While productivity in other business sectors has surged ahead in the last half century, advances in construction have been “meager”, according to the World Economic Forum. In a new report, the Geneva-based business organization sets out a recipe of improvements the industry must follow to meet burgeoning global demand.

“Digitalization, innovative technologies and new construction techniques” represent springboards for improvement, says the Forum report, Shaping the Future of Construction--A Breakthrough in Mindset and Technology.

“To capture all this potential will require a committed and concerted effort by the industry across many aspects, from technology, operations and strategy to personnel and regulation,” adds the report, prepared with The Boston Consulting Group.

Already accounting for 6% of worldwide GDP and the largest global consumer of raw materials, the construction industry is expected to grow rapidly as urban population rises by 200,000 persons per day and environmental pressures grow.

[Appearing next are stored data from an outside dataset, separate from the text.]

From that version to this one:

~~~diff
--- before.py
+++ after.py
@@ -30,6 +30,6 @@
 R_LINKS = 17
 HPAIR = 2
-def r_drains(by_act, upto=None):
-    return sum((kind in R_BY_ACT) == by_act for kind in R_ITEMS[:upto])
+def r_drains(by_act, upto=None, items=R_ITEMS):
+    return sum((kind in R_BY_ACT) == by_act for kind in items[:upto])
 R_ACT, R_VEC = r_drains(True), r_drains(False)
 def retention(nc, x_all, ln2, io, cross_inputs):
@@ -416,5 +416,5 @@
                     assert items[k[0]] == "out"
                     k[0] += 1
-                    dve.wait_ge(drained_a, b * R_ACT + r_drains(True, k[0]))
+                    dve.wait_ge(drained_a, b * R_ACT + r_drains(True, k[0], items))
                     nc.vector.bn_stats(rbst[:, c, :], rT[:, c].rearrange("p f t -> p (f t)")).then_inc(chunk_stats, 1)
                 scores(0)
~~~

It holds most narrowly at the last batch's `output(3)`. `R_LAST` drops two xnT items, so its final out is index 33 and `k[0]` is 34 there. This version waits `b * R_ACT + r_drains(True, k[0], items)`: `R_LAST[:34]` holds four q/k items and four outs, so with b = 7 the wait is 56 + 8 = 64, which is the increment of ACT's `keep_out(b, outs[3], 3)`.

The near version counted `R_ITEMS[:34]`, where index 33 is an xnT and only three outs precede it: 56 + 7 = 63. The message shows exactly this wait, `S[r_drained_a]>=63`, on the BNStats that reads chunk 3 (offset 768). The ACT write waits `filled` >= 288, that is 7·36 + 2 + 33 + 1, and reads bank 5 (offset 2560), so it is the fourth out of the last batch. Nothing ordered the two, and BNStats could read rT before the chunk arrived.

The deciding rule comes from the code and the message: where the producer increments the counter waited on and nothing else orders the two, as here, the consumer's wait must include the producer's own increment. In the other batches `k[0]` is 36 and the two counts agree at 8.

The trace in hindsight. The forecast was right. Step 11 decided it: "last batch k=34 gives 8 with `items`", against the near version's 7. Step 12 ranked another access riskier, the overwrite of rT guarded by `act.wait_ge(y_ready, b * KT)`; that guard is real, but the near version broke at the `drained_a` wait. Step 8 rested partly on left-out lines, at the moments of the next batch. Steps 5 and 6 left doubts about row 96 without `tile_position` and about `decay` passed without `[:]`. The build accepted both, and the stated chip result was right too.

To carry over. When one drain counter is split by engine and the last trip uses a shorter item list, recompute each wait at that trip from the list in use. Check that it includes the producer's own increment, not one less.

Cutting construction costs by just 1% would save about $100 billion a year—enough to pay for the world’s cancer drug bill, says the Forum. But the efficiency trend so far appears to be in reverse, with U.S. construction labor productivity actually falling over the last 40 years, adds the report.

The industry “has been far slower than many… to adopt new technology and is only now beginning to undergo a modern transformation,” says the report. Other efficiency impediments include inadequate R&D and work planning, lack of continuity between projects and over reliance on the expertise of ndividual managers.

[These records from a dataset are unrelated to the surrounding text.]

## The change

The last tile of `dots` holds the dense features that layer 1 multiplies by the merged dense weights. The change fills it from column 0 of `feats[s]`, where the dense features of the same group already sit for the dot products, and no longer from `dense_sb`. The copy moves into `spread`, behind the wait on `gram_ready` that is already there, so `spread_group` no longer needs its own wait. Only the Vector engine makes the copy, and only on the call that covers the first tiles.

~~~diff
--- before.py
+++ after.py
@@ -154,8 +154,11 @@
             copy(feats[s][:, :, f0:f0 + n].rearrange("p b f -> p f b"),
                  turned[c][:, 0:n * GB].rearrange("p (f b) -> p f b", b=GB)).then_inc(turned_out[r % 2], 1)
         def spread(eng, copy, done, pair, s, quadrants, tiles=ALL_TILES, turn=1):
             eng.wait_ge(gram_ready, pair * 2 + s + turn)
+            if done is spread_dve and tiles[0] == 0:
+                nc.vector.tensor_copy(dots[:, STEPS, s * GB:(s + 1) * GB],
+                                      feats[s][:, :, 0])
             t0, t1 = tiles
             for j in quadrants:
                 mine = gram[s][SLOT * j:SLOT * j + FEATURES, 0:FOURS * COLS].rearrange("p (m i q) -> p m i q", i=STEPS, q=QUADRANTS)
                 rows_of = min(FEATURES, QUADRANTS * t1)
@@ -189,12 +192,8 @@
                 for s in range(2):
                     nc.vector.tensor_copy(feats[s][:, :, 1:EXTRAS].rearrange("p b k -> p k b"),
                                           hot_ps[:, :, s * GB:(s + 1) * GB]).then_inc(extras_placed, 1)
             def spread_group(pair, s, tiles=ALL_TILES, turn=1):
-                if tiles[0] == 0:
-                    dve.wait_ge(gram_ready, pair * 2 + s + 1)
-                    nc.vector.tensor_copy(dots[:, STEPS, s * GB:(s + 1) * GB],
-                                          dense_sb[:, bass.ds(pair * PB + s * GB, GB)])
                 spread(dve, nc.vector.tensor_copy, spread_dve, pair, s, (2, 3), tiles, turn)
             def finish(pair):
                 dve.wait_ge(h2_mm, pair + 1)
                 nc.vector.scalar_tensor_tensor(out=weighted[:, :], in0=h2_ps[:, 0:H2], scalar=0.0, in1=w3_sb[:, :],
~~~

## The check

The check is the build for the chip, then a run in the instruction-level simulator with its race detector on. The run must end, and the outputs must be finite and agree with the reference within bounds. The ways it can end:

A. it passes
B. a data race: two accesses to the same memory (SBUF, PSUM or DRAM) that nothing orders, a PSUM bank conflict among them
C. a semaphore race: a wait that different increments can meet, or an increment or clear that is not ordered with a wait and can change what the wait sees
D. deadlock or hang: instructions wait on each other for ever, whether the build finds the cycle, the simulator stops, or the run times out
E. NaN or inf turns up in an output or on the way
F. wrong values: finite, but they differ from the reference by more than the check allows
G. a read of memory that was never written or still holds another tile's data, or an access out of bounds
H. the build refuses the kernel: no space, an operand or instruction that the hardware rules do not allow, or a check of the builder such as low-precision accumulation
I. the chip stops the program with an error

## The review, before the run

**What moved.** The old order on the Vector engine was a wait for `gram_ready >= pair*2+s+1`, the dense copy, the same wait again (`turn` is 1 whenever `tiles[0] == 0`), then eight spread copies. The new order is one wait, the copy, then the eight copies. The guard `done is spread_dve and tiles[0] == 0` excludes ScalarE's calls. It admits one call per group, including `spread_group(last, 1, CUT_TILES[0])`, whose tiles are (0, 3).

“The widespread perception is, justifiably enough, that construction companies are not sufficiently progressive or forward-thinking,” says the Forum, adding that, as a result, it fails to attract the best talent and does less staff development than other sectors.

Among the Forum's proposed remedies is increasing the use of “lean” construction methods, such as just-in-time supply, which could reduce completion times by 30% and cut costs by 15%. The report also advocates greater use of advanced building materials, including cross-laminated timber, along with more standardization and prefabrication.

Digital technologies and processes “enable new functionalities along the entire value chain, from the early design phase to the very end of an asset’s life,” says the Forum. Full-scale digitalization in non-residential construction could cut capital costs by 13 to 21% and achieve 10 to17% operational savings, according to a study cited by the report.

But along with adopting new technologies, the industry must also change work practices to include increased integration of the supply chain, more whole-life planning and more innovative contracting models with balanced risk sharing.

Construction also must establish more robust global arrangements on standards. Construction could “forfeit the potential inherent in digital technologies if it remains such a fragmented industry, unable to agree on internal standards,” says the Forum,

Governments could help make big savings by driving out corruption in construction, which is rife even in developed nations, says the report.

According to a European Commission study cited, corruption in eight European Union countries drove up procurement costs by up to $3.2 billion a year.